Part of the debate – in the House of Commons at 12:00 am on 24 July 1978.
I ask the hon. Gentleman to forgive me. I cannot allow hon. Members to use my speech as a vehicle for making their own.
The special measures are at present supporting over 300,000 jobs or training places, and as they develop we plan to extend them to 400,000 by 1979. I was a little concerned to note the lack of support for the special measures evinced by the hon. Member for Brentford and Isleworth compared with what he has previously shown and his lack of recognition of their beneficial effects, especially in training.
I come next to the recently introduced youth opportunities programme and the special temporary employment programme. Here again, it is difficult to predict just how useful they will be because so much depends on local initiative and co-operation. But the youth opportunities programme should help with the summer school leavers—whose addition to the register in July was the major cause of the July increase in the register over June—when the programme is opened to them on and after 1st September.
We expect that by September the youth opportunities programme will be supporting about 130,000 school leavers in training and in work experience. It is good to note that, despite a larger number of school leavers this year compared with last year, the number on the register so far is less than it was last year. We expect the youth opportunities programme to help about 234,000 young people in a full year, and the figure for the special temporary employment programme will be about 25,000 temporary jobs. But, again, all this depends on the Manpower Services Commission receiving the support and co-operation of local communities.
The Government have circulated for comment proposals about a new short-time working scheme. No firm decisions have yet been made about the scheme because the necessary consultations are still in progress. But a decision to introduce such a scheme would obviously affect further levels of unemployment by keeping off the register people whose firms were experiencing difficulties which could cause temporary or permanent layoffs.
I readily acknowledge that, in part, the hon. Gentleman's speech sought to be constructive—certainly, in rather greater measure than the speech of the right hon. Member for Leeds, North-East (Sir K. Joseph), which I have carefully read, when he opened the debate on 4th July. I hope that the debate today, instead of being taken as an opportunity for a mere exercise in Government-bashing or Labour Party-bashing, will be used in an attempt to focus attention on constructive ways to help the unemployed.
I read the right hon. Gentleman's speech with great care because I assumed that it represented the Opposition's policy and reflected the measures which they might take, given the opportunity to do so, to help the unemployed and to reduce the level of unemployment. Unfortunately, I was not able to hear it, but I have to say that, on reading the speech, I find that it carries some echoes of the speeches which we heard both in the House and outside immediately prior to the 1970 General Election. Very much the same philosophy was embodied in it as figured in the speeches which we heard on those earlier occasions and which, after that General Election, the Tories sought to implement, with the consequence that two years later unemployment had doubled. There was an increase of nearly 100 per cent. I have given the unemployment figures from the official record in the Department of Employment Gazette. The policy outlined in the right hon. Gentleman's speech seemed to consist of the following elements, some of which were echoed by the hon. Member for Brentford and Isleworth today. First—this is common ground in all Tory speeches—there would be cuts in taxation, both personal and corporate. Second—my hon. Friend the Member for Sowerby (Mr. Madden) challenged the Opposition on this, and I must tell him that I draw the same conclusion from the speeches of the right hon. Lady the Leader of the Opposition—there would be total abandonment of any pay and prices policy other than for the public sector. That I see as the next element in Tory policy.

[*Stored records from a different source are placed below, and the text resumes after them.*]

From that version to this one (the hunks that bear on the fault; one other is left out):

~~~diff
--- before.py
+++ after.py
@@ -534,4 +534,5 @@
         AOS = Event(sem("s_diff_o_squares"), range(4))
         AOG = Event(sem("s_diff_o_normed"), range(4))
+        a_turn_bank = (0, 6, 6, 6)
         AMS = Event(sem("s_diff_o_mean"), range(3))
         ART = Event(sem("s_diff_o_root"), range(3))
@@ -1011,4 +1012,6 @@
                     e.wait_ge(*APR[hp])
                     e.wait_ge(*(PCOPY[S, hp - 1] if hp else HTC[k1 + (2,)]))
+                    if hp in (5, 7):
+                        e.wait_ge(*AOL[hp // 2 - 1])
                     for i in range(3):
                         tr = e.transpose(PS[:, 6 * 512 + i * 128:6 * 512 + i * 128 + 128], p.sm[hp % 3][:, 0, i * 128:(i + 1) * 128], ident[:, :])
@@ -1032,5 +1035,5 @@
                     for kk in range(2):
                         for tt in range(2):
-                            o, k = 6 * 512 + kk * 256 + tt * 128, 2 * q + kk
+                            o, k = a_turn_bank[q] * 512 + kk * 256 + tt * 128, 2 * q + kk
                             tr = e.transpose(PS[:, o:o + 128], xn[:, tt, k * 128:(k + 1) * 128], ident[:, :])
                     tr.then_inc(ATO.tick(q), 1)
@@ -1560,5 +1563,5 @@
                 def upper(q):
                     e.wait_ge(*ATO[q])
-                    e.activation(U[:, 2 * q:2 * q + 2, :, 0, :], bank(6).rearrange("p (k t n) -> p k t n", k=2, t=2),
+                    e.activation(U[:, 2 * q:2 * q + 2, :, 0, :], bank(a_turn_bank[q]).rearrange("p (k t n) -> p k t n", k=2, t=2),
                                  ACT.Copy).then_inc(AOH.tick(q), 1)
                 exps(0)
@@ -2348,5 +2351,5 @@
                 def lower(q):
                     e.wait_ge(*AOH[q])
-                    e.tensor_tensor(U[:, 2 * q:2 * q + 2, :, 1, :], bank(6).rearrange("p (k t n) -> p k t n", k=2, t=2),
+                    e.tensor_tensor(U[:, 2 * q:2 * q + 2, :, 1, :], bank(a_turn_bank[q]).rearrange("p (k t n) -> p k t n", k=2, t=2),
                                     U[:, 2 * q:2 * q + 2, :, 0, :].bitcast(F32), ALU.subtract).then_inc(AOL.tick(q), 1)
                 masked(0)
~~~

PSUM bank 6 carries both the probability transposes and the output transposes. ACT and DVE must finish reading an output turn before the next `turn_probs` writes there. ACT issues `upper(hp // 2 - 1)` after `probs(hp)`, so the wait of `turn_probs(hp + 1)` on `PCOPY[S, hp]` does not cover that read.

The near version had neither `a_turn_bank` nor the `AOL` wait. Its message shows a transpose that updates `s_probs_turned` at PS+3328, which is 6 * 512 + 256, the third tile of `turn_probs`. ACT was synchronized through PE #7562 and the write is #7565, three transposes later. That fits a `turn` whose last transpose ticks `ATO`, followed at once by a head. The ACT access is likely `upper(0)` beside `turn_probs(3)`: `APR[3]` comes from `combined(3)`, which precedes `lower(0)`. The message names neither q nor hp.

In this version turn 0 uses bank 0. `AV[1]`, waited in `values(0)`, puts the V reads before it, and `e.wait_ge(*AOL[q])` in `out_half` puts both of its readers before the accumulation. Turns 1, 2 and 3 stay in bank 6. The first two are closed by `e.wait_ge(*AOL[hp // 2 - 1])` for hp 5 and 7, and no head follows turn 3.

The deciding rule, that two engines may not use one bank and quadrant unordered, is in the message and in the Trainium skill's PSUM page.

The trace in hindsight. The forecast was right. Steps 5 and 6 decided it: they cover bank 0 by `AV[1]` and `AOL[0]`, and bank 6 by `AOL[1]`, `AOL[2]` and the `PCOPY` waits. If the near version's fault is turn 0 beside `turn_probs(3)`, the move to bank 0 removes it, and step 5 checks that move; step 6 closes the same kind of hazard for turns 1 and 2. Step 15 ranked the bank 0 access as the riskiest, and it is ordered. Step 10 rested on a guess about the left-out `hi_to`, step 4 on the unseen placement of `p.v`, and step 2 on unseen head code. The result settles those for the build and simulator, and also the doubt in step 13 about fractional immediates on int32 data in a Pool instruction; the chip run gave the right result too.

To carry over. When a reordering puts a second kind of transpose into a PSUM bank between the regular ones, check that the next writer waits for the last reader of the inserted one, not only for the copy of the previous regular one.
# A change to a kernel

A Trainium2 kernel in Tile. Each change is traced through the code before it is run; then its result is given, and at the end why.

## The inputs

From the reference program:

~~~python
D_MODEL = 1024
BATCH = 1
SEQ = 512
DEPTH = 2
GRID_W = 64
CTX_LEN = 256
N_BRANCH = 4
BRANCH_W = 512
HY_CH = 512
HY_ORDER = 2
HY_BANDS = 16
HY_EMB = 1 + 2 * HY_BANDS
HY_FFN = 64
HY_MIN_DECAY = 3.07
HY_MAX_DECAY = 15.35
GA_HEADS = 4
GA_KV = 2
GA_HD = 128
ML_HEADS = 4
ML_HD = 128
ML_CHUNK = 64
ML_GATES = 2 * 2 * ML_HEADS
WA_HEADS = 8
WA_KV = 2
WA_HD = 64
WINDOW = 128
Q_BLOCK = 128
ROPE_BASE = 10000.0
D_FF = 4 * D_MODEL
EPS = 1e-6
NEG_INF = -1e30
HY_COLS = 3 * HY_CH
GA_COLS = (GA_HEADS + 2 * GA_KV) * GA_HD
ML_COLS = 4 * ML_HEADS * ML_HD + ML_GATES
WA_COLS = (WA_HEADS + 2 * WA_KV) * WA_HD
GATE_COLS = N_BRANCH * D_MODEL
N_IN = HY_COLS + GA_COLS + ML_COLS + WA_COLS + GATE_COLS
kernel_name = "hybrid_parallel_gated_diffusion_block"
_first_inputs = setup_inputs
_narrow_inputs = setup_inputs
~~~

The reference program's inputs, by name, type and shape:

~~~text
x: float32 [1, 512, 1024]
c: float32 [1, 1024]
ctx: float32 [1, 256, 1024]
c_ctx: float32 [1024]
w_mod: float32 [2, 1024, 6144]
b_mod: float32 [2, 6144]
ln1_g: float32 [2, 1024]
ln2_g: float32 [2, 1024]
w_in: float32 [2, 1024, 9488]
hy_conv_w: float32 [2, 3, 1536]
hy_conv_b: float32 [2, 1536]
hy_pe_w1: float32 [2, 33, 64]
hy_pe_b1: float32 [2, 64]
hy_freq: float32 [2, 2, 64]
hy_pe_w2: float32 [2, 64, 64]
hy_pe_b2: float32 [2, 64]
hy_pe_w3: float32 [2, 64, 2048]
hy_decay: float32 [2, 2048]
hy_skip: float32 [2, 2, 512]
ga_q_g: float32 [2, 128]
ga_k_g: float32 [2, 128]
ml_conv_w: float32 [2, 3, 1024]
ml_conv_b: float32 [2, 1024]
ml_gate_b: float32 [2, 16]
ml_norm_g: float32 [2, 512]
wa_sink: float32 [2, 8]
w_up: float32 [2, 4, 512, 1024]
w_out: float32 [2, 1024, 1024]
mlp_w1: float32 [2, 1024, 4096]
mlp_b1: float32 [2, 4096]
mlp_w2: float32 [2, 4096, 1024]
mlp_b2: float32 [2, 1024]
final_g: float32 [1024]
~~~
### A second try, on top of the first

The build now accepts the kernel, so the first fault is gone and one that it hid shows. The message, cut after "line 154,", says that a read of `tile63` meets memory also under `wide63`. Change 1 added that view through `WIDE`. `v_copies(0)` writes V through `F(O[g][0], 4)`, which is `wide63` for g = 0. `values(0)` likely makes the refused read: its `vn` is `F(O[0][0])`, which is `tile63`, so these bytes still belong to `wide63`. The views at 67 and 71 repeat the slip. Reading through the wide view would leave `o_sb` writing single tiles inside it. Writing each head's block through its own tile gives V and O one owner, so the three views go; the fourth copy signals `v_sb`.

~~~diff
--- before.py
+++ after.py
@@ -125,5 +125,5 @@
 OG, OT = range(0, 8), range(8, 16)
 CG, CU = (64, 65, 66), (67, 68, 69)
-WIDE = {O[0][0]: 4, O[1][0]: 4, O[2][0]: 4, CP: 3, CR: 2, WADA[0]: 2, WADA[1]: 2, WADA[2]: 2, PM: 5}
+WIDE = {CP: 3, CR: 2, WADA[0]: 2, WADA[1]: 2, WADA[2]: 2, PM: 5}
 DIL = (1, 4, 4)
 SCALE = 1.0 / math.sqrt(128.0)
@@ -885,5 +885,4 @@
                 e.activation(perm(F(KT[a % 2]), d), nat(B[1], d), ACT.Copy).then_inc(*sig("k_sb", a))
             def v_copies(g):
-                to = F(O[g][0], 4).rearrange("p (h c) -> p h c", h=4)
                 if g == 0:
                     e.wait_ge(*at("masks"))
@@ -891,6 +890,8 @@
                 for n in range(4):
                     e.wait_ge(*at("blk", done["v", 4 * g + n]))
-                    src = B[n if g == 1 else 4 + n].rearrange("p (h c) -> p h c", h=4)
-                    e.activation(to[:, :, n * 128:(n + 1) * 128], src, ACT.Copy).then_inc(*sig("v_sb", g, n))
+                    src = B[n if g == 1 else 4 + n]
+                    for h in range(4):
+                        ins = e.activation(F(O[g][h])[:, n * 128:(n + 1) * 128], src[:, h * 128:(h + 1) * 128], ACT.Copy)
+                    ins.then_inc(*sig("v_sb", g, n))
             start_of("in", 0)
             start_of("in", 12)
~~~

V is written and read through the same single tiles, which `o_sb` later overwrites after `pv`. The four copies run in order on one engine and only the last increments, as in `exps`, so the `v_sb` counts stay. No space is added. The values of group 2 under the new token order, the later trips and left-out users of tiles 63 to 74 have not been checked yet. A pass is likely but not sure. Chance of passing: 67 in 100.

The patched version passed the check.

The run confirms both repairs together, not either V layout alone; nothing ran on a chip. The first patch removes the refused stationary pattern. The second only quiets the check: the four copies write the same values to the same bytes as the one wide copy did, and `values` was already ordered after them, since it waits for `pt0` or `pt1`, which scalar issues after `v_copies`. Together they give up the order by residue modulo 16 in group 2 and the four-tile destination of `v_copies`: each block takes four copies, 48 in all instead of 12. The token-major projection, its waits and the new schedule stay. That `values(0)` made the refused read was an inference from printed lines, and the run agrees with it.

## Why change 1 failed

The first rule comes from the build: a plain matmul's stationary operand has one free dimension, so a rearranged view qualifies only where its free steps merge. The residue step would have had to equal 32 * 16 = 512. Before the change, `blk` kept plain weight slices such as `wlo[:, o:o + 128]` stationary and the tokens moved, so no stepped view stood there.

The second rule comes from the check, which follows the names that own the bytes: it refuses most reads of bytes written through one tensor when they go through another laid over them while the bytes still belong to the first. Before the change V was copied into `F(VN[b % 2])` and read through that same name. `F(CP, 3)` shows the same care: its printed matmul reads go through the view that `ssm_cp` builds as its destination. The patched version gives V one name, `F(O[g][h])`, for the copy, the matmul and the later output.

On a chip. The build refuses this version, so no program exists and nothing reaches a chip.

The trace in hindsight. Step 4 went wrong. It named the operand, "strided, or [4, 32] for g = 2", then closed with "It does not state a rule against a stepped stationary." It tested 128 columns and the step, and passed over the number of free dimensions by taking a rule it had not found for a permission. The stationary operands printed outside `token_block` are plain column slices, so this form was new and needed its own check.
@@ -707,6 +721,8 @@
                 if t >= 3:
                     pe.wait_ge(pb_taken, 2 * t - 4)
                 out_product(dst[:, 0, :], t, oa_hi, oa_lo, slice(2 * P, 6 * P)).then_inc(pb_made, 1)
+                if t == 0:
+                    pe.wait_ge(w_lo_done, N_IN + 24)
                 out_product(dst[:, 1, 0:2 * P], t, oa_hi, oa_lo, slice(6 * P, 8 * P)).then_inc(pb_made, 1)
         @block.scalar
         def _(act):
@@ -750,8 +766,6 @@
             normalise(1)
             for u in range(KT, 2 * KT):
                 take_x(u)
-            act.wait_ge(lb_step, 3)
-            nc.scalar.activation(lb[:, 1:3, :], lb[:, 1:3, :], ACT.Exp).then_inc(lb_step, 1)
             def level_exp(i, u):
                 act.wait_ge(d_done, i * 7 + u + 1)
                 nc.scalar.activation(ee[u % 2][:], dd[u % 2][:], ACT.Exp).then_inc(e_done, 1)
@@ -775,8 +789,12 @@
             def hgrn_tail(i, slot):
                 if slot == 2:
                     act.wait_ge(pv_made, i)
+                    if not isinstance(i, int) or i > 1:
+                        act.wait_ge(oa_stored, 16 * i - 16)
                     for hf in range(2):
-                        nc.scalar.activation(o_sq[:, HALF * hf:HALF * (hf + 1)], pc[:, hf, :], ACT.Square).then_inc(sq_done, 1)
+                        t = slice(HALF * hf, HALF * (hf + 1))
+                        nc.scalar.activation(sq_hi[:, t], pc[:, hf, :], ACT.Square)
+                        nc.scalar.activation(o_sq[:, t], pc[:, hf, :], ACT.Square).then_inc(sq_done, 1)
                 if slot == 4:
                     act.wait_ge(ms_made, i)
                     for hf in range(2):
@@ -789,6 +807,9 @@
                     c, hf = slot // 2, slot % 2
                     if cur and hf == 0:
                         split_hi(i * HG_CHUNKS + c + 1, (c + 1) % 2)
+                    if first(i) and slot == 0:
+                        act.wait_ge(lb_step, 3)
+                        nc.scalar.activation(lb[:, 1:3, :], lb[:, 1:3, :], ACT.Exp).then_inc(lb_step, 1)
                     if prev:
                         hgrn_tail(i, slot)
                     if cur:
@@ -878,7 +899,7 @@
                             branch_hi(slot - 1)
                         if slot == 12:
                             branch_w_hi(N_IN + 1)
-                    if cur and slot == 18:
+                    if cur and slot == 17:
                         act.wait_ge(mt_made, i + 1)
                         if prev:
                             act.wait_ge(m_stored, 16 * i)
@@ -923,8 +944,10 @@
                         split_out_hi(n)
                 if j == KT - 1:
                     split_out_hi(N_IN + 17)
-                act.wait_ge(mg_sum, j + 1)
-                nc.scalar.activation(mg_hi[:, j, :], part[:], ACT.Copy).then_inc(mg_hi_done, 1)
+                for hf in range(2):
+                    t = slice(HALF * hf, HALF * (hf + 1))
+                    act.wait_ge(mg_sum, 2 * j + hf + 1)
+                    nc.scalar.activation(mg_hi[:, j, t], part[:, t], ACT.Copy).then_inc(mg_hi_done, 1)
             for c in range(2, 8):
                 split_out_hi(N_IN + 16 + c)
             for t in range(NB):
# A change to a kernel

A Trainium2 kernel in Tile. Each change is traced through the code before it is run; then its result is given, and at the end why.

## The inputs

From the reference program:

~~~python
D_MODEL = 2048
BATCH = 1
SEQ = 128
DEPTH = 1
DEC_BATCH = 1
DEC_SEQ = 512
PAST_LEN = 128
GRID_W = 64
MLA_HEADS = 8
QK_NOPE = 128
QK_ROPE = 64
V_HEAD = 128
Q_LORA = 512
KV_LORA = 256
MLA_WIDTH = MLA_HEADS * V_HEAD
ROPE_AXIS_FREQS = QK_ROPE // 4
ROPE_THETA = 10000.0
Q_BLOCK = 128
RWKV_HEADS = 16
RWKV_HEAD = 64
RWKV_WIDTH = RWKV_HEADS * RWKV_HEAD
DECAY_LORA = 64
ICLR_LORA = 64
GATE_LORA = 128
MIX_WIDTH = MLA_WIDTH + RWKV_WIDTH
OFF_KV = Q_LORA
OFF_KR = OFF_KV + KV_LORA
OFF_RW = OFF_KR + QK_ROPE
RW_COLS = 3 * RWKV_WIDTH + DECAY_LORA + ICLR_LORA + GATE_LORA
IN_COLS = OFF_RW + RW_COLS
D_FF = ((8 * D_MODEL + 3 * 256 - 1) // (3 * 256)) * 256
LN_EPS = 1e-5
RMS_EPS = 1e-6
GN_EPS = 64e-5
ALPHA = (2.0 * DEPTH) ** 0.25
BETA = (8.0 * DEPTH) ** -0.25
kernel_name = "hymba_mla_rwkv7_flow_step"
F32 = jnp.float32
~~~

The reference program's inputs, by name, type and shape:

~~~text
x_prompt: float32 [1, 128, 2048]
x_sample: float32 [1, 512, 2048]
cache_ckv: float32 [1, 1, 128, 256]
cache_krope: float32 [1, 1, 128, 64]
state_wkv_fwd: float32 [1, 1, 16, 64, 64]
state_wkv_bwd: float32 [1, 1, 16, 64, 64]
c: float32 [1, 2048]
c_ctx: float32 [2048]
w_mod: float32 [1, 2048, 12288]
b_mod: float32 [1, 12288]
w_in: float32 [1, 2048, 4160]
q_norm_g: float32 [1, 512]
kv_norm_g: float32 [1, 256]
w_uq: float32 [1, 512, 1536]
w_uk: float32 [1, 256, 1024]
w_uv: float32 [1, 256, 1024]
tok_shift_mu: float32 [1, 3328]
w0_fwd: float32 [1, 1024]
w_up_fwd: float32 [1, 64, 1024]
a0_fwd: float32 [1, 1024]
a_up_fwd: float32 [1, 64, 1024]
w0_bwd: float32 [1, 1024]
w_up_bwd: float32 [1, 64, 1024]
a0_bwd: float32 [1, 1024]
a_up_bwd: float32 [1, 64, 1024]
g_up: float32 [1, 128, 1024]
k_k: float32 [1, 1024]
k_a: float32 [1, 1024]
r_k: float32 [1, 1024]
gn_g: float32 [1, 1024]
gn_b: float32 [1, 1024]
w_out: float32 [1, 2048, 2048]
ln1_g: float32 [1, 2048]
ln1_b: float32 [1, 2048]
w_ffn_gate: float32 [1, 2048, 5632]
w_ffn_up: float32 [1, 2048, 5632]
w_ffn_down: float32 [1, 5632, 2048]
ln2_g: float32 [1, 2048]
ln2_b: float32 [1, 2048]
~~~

Third, there would be swingeing cuts in public expenditure. Fourth, the Tories would carve up and fillet, as we heard again today, our employment legislation. Fifth, they would cut, if not cut out entirely, subsidies and grants to industry and commerce.
The hon. Gentleman seemed to want things both ways, and I must tell him that what he said today about subsidies was not altogether consistent with the line taken by his right hon. Friend on 4th July. I shall quote now some fragments which I quickly noted in the right hon. Gentleman's speech. Referring to subsidies and grants, he said:
In aggregate, we believe that these subsidies and grants do more harm than good. They will not make us more competitive… We believe that subsidies and grants and, indeed, the industrial strategy distract management and workers from the key task of putting their own house in order by co-operation between themselves… We believe that the impact for harm via higher taxes and higher interest rates of all these subsidies and grants is greater than the impact for good… Anyway, these grants and subsidies may rescue some jobs but only at the cost of other jobs."—[Official Report, 4th July 1978; Vol. 953, c. 255–6.]
If that was not spelling out the greatest distaste for and rejection of subsidies and grants, I do not know what it was. The right hon. Gentleman could not have put it more clearly.